TORONTO — A disturbing new account that claims ex-Toronto mayor Rob Ford threatened his wife is raising questions about Stephen Harper's willingness to publicly embrace the support of the scandal-ridden, self-admitted drug user.

Ford, who has said he wants to run for mayor in 2018, was front and centre at a Harper rally earlier in the week and, along with his brother, plans to co-host a final election, pro-Harper campaign bash on Saturday.

Liberal Leader Justin Trudeau was quick to denounce Harper's association with Ford, whose re-election bid last year was derailed by abdominal cancer.

"Stephen Harper should be embarrassed that he's having to count on the support of Rob Ford for his re-election," Trudeau said in Montreal on Thursday.

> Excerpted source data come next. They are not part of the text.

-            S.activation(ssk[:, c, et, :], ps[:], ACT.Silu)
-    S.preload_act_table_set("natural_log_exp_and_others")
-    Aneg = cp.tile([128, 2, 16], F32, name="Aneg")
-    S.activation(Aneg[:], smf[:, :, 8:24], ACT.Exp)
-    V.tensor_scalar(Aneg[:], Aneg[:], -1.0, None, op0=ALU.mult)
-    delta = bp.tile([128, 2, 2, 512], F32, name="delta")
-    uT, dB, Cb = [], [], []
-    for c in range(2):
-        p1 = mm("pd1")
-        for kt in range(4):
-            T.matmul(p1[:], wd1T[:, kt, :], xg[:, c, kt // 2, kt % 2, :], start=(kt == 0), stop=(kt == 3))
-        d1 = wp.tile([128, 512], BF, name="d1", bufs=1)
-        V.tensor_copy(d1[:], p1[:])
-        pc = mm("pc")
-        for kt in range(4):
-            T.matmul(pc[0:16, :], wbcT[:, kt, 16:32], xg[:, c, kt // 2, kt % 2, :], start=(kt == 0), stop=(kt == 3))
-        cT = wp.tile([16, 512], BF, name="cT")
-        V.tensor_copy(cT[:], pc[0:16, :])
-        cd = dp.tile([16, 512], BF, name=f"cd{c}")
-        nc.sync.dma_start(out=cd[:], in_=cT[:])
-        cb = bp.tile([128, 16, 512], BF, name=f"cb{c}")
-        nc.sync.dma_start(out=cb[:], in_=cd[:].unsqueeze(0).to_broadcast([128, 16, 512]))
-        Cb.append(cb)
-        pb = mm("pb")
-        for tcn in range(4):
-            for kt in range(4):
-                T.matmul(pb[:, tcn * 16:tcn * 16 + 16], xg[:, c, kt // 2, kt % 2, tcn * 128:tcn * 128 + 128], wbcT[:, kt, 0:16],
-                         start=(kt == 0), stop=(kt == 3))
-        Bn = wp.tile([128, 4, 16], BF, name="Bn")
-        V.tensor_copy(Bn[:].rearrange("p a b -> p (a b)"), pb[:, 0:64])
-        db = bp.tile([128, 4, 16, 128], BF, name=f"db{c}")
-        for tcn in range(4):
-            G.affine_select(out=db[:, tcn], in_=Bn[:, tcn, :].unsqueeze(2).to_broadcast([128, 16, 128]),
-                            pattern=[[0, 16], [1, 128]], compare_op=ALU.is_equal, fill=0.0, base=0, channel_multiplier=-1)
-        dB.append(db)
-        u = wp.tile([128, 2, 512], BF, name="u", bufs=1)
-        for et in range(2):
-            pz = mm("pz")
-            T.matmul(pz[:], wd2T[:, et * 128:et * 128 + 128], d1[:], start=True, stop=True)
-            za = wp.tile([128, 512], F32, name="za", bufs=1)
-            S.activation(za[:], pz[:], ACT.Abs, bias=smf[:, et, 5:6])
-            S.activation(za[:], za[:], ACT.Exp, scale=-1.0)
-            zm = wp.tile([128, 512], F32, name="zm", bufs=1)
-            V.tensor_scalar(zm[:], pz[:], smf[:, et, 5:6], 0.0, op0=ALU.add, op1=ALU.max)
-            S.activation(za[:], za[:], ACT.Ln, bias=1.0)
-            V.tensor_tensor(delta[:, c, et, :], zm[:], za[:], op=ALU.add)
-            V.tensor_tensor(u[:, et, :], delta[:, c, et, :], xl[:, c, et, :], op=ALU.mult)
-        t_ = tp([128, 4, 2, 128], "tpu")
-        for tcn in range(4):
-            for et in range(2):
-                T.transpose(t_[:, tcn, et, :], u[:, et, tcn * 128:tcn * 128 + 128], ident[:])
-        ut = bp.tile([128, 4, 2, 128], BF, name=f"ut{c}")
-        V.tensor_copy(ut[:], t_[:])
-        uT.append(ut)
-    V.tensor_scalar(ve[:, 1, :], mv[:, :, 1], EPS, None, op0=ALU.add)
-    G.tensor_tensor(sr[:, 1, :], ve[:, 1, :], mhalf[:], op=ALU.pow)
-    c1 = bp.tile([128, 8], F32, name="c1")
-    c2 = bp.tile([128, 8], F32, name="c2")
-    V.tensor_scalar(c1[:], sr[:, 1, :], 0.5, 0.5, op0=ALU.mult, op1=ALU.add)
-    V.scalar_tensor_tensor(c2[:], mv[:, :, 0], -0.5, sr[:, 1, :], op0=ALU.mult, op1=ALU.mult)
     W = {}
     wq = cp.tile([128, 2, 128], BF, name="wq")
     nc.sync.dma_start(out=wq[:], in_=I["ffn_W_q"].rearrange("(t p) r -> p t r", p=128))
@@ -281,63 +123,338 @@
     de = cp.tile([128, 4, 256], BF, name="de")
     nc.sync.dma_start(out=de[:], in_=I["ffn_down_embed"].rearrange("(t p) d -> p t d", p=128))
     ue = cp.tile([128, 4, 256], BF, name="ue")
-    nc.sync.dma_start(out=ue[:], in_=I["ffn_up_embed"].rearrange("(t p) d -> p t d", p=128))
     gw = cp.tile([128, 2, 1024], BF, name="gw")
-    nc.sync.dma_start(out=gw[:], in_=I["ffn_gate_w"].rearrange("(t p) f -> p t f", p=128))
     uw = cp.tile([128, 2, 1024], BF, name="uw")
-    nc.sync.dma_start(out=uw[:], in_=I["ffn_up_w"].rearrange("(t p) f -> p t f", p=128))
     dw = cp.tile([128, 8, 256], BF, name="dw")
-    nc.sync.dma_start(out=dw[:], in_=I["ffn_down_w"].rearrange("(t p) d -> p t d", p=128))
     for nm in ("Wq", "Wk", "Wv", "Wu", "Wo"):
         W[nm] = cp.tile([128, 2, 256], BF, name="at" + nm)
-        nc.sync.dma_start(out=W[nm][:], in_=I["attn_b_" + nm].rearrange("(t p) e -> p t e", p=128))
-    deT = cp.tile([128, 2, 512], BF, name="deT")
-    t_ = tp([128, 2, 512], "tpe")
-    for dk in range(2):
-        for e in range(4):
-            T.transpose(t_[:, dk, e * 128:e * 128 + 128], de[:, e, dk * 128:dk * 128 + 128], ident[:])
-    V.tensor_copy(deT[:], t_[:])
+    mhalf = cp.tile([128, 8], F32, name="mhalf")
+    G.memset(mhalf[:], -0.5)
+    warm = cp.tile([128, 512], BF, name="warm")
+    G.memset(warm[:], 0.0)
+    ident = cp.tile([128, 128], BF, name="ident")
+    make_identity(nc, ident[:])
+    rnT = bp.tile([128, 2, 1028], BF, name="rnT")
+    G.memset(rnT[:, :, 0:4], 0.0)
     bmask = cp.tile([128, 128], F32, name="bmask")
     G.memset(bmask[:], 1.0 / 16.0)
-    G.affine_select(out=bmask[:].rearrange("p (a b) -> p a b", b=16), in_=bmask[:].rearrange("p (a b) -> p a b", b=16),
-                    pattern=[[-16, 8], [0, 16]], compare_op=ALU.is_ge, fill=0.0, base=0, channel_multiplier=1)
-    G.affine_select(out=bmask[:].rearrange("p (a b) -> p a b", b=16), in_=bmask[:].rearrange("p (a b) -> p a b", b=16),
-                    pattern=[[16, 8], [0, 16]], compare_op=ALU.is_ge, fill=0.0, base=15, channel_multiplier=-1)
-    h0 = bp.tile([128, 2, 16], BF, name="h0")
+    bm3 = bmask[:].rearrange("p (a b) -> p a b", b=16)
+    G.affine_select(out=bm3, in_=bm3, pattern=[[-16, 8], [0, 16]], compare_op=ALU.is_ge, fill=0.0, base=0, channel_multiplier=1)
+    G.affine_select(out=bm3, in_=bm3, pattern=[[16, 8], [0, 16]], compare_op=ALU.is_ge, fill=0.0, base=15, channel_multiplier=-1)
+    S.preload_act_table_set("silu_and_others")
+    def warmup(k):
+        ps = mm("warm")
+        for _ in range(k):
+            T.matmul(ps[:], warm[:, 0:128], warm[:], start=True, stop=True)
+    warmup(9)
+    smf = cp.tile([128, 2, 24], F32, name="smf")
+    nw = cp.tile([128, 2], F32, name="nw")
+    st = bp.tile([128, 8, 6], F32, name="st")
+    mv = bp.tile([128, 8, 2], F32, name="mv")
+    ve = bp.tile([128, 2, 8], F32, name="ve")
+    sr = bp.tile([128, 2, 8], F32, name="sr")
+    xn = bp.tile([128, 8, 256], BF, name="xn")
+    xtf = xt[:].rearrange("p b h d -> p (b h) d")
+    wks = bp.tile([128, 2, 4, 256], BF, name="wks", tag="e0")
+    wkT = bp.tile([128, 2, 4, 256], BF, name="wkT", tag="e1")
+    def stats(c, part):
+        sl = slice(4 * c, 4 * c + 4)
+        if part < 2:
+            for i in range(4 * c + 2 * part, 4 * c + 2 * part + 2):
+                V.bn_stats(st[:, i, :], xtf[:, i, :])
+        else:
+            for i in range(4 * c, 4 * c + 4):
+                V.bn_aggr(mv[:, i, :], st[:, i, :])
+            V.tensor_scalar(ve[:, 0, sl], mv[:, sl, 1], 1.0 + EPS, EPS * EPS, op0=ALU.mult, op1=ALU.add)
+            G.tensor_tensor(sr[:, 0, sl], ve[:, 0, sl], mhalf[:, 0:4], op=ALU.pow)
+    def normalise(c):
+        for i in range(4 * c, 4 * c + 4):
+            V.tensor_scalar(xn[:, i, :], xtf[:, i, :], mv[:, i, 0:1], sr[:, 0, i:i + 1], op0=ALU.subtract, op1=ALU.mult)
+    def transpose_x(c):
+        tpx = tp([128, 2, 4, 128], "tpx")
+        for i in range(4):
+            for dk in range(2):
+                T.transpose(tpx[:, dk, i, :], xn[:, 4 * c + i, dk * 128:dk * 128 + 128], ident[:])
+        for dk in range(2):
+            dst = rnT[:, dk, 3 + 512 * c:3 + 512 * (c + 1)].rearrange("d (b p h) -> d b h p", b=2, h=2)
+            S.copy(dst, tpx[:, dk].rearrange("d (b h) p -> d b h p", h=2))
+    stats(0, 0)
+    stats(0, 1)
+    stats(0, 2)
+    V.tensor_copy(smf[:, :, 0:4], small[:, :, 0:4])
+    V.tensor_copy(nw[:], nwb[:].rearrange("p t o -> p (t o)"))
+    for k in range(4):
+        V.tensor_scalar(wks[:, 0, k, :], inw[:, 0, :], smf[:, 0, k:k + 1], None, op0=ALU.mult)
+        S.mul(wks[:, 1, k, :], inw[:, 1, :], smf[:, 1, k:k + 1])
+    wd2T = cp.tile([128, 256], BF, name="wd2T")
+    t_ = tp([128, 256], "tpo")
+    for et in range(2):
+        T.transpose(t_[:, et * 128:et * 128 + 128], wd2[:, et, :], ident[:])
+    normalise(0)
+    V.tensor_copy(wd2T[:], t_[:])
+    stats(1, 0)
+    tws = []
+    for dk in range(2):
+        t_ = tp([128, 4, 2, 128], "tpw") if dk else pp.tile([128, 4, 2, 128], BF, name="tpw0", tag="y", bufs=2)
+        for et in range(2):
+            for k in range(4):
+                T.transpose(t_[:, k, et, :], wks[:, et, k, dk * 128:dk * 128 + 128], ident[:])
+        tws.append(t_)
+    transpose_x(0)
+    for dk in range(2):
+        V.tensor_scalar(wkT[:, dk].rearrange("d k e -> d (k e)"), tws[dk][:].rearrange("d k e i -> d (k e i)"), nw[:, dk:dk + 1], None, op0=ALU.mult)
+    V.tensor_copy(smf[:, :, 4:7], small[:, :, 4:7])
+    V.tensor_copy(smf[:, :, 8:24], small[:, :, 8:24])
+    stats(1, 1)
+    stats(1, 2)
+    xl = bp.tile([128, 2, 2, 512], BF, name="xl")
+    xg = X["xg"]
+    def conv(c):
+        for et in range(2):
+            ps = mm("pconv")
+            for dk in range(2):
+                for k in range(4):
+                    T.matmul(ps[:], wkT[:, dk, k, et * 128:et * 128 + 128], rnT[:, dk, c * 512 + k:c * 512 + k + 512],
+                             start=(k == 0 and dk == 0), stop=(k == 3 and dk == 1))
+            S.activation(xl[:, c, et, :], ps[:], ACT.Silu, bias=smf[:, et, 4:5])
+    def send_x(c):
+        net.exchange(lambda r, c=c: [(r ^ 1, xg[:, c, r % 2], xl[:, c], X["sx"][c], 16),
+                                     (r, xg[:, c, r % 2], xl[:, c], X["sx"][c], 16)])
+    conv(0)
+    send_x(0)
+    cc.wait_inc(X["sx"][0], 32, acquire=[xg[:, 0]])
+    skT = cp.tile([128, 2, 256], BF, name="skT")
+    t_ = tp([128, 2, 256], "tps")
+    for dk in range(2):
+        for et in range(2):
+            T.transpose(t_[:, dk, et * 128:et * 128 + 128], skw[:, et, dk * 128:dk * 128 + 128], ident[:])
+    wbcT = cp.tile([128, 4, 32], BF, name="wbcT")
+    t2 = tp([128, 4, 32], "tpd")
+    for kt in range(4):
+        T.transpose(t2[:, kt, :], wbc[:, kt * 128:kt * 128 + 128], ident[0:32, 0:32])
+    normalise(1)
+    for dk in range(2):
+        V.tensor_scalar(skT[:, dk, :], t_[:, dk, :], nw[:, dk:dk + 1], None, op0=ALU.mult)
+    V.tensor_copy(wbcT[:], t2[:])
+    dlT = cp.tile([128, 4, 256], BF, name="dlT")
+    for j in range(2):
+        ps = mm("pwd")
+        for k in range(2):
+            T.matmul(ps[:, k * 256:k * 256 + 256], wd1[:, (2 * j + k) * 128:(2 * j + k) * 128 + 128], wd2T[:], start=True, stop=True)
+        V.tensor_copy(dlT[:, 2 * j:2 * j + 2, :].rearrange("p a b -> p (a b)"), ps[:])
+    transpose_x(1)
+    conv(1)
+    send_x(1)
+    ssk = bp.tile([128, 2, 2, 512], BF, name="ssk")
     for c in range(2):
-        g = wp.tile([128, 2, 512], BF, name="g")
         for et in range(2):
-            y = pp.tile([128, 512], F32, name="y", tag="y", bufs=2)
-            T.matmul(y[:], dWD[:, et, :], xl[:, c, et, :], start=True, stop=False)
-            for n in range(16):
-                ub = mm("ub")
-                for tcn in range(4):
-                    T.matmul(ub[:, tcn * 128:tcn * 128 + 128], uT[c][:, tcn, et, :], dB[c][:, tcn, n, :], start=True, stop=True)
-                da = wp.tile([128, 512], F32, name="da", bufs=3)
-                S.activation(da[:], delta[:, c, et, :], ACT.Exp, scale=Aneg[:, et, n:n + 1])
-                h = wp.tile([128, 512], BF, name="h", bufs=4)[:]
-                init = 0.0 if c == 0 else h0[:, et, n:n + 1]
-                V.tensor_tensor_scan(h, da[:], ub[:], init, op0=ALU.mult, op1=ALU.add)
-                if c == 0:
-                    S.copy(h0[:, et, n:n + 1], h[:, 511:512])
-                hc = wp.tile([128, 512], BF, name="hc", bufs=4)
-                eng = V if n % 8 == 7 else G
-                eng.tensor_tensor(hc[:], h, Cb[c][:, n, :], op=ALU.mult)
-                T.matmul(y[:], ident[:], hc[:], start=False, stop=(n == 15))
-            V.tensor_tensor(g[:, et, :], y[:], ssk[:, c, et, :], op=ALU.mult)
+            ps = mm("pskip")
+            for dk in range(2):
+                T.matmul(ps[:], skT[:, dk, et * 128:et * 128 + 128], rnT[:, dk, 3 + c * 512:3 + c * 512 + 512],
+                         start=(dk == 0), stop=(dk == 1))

"What bothers me most is the misogyny: The Ford brothers should have no place on a national campaign stage, much less hosting a prime minister at an event this weekend."

Harper, who has expressed strident anti-drug views — including that marijuana is "infinitely worse" than tobacco — has simply said the Fords have been long-time Conservative supporters and that he welcomes their support.

Asked about it again on Thursday, the Conservative party leader referred only to the Fords as "those individuals" and added the Conservative party was putting on Saturday's rally aimed at bringing together Canadians "who want to fight for an agenda of low taxes and balanced budgets."

The account of the ruckus between Ford and his wife, Renata, comes in the form of an excerpt from a new book written by the ex-mayor's former chief of staff Mark Towhey.

Ford, now a city councillor who appears to have cleaned up his act, refused to weigh in on Thursday.

"I don't comment on what people write or have written about me, and I wish them all the best," Ford told The Canadian Press.

The excerpt, published in Maclean's magazine, paints an ugly picture of an out-of-control man who, at the time, was yet to garner international infamy for his obscene drug and alcohol-fuelled rants and a video that showed him smoking what appeared to be crack cocaine.

Ford, a father of two young children, and his brother Doug, however, would spend much of the following year in the throes of outward denial, castigating the media for spreading lies about his substance abuse and claiming he had never smoked crack.

The published excerpt is Towhey's account of a phone call he received early one morning in June 2012. On the other end, the book says, was a raging, agitated mayor who told Towhey he had been having an argument with his wife, whose speech is slurred and who can be heard by turns screaming and pleading with her husband.

"Rob sounds like he's out of control," Towhey writes in the book, "Mayor Rob Ford: Uncontrollable: How I Tried to Help the World’s Most Notorious Mayor."

"Both of them spit a string of curses at one another. I can't hear it all, but it doesn't sound good."

Some of the language both the mayor and his wife use was deemed inappropriate for Maclean's, which would not reprint it.

For an hour and 40 minutes as he listens and tries to calm Ford, according to the excerpt, Towhey agonizes over whether to dial 911 and have police intervene.

"I swear to God I'm going to kill this woman, brother," Towhey reports Ford as saying at one point. "She just took my gun upstairs."

At another point, it says their daughter Stephanie is roused by the commotion and Ford sends her back to bed.

Renata Ford remained largely invisible throughout Ford's scandal-plagued tenure, appearing once by his side in November 2013 when he apologized for an earlier rant in which he alluded to their marital sex life. She could not immediately be reached for comment.

Towhey referred requests for an interview to his publisher, who said there would be no immediate comment.

The book is set for publication Nov. 10.